[Collected data]
##########
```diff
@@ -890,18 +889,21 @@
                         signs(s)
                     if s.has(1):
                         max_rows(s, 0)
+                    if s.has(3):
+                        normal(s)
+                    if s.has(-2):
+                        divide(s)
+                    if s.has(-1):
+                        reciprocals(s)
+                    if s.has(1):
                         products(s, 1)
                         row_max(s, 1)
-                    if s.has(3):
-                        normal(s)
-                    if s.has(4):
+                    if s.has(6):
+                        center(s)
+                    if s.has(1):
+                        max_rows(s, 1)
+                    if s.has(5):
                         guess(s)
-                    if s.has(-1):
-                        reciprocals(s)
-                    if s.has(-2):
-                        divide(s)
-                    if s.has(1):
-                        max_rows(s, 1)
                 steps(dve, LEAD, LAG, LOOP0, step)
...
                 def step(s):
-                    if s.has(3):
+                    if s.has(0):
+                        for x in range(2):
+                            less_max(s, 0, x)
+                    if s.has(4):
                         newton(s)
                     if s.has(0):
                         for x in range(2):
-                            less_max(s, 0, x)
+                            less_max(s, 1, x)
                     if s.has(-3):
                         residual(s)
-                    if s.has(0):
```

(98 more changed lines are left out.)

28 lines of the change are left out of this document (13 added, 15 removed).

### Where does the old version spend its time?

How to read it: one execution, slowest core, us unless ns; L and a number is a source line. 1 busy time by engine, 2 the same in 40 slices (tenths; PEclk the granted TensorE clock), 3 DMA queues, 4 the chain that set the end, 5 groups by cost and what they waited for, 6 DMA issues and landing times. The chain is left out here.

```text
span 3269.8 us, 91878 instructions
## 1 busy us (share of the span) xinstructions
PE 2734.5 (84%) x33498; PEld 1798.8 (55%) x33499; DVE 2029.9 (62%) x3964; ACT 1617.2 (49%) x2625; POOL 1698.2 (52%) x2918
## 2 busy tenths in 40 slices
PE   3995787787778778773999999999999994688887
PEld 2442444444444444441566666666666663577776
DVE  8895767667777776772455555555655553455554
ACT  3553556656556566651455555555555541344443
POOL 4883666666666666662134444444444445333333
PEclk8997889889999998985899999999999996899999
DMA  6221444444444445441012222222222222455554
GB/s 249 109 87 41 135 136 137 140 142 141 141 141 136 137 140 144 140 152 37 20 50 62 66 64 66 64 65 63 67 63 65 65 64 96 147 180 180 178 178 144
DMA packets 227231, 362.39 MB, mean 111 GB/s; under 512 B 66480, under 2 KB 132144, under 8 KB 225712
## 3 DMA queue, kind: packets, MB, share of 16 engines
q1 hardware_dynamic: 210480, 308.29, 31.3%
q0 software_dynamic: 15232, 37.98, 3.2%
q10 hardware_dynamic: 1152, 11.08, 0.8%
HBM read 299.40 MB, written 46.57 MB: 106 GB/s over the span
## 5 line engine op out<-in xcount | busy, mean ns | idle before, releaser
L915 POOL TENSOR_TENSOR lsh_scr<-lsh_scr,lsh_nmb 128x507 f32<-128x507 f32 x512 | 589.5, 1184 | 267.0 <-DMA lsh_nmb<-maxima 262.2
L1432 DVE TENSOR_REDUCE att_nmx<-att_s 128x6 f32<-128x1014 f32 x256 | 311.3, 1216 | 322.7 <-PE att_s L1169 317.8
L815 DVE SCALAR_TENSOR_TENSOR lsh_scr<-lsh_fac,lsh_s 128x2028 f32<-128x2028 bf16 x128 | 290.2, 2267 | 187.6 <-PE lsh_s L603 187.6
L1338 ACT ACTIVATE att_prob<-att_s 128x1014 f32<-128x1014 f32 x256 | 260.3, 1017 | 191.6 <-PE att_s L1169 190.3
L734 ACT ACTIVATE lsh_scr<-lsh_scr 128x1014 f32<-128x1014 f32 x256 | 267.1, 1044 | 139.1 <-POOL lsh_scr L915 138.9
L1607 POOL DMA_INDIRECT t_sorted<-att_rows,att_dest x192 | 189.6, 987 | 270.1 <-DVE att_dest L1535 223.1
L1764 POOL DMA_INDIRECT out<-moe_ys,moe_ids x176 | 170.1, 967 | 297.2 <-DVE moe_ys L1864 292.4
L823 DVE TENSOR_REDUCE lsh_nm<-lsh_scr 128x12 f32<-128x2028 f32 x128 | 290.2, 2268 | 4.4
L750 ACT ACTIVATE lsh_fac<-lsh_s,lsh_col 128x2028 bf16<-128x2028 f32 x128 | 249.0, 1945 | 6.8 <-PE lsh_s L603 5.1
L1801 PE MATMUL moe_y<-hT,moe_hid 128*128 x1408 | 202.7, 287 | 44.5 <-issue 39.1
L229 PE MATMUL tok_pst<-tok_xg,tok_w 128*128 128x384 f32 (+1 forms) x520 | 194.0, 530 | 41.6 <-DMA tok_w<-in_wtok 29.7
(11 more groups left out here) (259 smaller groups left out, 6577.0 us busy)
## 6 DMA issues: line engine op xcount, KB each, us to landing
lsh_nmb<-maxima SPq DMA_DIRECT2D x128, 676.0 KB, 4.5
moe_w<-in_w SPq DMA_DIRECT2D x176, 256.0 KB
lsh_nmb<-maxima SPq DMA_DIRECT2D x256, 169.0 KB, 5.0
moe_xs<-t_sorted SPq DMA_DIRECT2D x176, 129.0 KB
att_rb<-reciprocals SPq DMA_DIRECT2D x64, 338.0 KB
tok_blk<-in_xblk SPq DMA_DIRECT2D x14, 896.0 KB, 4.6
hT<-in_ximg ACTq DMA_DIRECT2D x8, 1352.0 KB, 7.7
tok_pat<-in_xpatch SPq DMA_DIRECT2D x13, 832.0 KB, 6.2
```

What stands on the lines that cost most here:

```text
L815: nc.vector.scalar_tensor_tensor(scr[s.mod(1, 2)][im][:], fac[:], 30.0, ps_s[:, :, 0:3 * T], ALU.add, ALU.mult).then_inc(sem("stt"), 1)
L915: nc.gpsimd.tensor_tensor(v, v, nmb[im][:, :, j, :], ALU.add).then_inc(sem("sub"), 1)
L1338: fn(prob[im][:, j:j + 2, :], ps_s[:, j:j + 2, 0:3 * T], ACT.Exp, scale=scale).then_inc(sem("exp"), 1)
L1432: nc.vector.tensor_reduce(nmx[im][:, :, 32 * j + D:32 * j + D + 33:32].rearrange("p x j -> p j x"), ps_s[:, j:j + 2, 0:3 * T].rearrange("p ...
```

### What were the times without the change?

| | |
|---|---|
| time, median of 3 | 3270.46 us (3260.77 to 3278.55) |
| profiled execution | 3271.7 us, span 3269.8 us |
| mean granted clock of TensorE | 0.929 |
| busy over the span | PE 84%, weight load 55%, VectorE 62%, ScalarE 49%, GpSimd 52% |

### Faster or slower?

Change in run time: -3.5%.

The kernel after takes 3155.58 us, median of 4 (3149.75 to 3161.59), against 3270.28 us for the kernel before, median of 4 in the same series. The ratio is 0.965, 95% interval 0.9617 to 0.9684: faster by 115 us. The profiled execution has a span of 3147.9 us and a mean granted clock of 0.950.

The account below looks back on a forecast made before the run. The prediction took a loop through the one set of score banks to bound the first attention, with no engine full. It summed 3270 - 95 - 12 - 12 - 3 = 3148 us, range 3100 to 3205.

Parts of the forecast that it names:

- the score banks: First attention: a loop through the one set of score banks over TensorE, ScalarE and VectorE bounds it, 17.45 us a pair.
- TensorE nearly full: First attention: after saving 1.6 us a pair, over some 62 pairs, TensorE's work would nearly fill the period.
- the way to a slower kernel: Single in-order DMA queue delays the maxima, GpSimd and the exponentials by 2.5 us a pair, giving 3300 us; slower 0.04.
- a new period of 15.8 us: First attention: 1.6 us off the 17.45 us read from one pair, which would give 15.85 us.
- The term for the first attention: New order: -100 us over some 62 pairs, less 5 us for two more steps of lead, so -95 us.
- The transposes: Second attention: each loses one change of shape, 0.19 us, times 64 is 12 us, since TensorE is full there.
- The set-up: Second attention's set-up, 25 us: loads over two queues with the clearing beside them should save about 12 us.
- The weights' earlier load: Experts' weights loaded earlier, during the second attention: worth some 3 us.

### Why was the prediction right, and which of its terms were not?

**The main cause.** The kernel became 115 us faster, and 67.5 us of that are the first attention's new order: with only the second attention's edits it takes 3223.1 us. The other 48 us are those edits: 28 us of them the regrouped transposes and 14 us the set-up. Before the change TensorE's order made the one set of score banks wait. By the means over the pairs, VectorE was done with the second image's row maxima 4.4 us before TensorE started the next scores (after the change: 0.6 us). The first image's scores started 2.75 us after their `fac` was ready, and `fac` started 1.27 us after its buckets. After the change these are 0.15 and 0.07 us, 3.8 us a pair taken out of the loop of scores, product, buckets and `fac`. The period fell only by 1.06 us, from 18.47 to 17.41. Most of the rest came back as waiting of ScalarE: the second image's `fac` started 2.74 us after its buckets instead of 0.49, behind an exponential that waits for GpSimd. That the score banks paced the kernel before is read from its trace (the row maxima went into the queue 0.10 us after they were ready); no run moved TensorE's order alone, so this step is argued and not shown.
##########
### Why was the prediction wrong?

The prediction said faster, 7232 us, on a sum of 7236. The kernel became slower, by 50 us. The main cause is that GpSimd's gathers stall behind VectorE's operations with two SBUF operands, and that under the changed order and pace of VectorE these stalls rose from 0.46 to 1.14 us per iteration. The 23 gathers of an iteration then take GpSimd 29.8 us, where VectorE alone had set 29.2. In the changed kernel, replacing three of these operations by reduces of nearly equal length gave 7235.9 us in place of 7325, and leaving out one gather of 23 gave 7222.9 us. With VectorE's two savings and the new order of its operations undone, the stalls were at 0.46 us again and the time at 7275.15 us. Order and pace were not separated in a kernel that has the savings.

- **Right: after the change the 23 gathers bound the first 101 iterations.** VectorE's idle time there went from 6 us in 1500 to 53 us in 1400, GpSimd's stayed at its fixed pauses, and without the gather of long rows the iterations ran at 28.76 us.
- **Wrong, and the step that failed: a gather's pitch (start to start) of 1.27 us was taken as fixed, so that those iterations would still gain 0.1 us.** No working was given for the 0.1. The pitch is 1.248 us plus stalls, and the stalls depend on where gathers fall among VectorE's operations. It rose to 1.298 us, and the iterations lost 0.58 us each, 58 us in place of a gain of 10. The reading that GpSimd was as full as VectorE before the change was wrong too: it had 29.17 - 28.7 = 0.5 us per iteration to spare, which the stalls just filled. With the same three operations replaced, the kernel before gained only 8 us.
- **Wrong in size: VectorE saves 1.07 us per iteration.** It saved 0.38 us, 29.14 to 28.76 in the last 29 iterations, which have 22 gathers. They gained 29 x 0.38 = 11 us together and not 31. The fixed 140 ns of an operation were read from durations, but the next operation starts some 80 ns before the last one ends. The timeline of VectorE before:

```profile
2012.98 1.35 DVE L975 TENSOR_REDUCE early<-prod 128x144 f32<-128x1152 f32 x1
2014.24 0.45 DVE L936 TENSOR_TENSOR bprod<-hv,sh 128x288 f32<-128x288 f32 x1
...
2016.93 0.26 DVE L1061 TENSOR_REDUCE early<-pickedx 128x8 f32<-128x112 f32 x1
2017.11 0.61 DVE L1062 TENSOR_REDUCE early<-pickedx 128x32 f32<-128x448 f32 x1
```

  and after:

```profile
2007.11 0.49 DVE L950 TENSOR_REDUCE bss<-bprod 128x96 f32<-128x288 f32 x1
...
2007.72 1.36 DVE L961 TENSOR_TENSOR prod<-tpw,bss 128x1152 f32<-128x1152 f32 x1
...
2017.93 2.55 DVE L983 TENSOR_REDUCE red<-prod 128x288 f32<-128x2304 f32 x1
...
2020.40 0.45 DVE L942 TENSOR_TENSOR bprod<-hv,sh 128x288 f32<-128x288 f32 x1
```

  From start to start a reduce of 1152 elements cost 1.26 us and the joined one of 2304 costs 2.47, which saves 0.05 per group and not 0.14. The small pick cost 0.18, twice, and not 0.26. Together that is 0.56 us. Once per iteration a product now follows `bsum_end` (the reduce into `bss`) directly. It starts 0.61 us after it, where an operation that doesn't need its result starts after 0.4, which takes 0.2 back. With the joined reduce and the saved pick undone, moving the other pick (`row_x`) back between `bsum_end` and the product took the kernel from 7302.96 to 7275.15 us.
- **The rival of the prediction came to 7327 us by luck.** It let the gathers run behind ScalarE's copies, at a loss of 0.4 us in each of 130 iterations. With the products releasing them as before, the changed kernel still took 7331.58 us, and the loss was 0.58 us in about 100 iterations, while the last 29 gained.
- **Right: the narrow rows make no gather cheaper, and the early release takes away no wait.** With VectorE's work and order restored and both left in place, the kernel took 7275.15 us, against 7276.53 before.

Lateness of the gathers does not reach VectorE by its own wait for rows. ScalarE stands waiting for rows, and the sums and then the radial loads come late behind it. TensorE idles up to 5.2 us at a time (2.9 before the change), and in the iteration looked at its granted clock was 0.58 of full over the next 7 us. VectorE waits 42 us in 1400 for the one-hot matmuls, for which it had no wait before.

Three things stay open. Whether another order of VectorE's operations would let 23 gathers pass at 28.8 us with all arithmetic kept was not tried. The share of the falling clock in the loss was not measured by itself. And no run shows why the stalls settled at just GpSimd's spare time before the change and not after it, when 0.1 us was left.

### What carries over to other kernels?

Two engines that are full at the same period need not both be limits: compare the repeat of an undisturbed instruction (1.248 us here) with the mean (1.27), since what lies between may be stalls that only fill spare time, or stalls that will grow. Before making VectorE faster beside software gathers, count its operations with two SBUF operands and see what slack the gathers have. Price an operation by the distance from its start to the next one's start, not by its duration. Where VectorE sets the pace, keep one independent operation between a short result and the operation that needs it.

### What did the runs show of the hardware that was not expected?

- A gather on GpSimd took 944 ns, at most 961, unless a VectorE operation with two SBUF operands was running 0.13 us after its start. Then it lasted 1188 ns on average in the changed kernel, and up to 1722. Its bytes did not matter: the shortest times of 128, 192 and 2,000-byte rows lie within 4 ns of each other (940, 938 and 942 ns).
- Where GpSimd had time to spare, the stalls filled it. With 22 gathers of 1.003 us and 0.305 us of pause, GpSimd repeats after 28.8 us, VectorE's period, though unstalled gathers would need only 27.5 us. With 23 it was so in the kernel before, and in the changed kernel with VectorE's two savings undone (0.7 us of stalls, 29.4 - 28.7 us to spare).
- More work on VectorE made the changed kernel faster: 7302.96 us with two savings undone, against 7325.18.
##########
■ Task item ■
Show the lines of the records that contain the word "share".

■ Answer space ■
## 1 busy us (share of the span) xinstructions
## 3 DMA queue, kind: packets, MB, share of 16 engines
Three things stay open. Whether another order of VectorE's operations would let 23 gathers pass at 28.8 us with all arithmetic kept was not tried. The share of the falling clock in the loss was not measured by itself. And no run shows why the stalls settled at just GpSimd's spare time before the change and not after it, when 0.1 us was left.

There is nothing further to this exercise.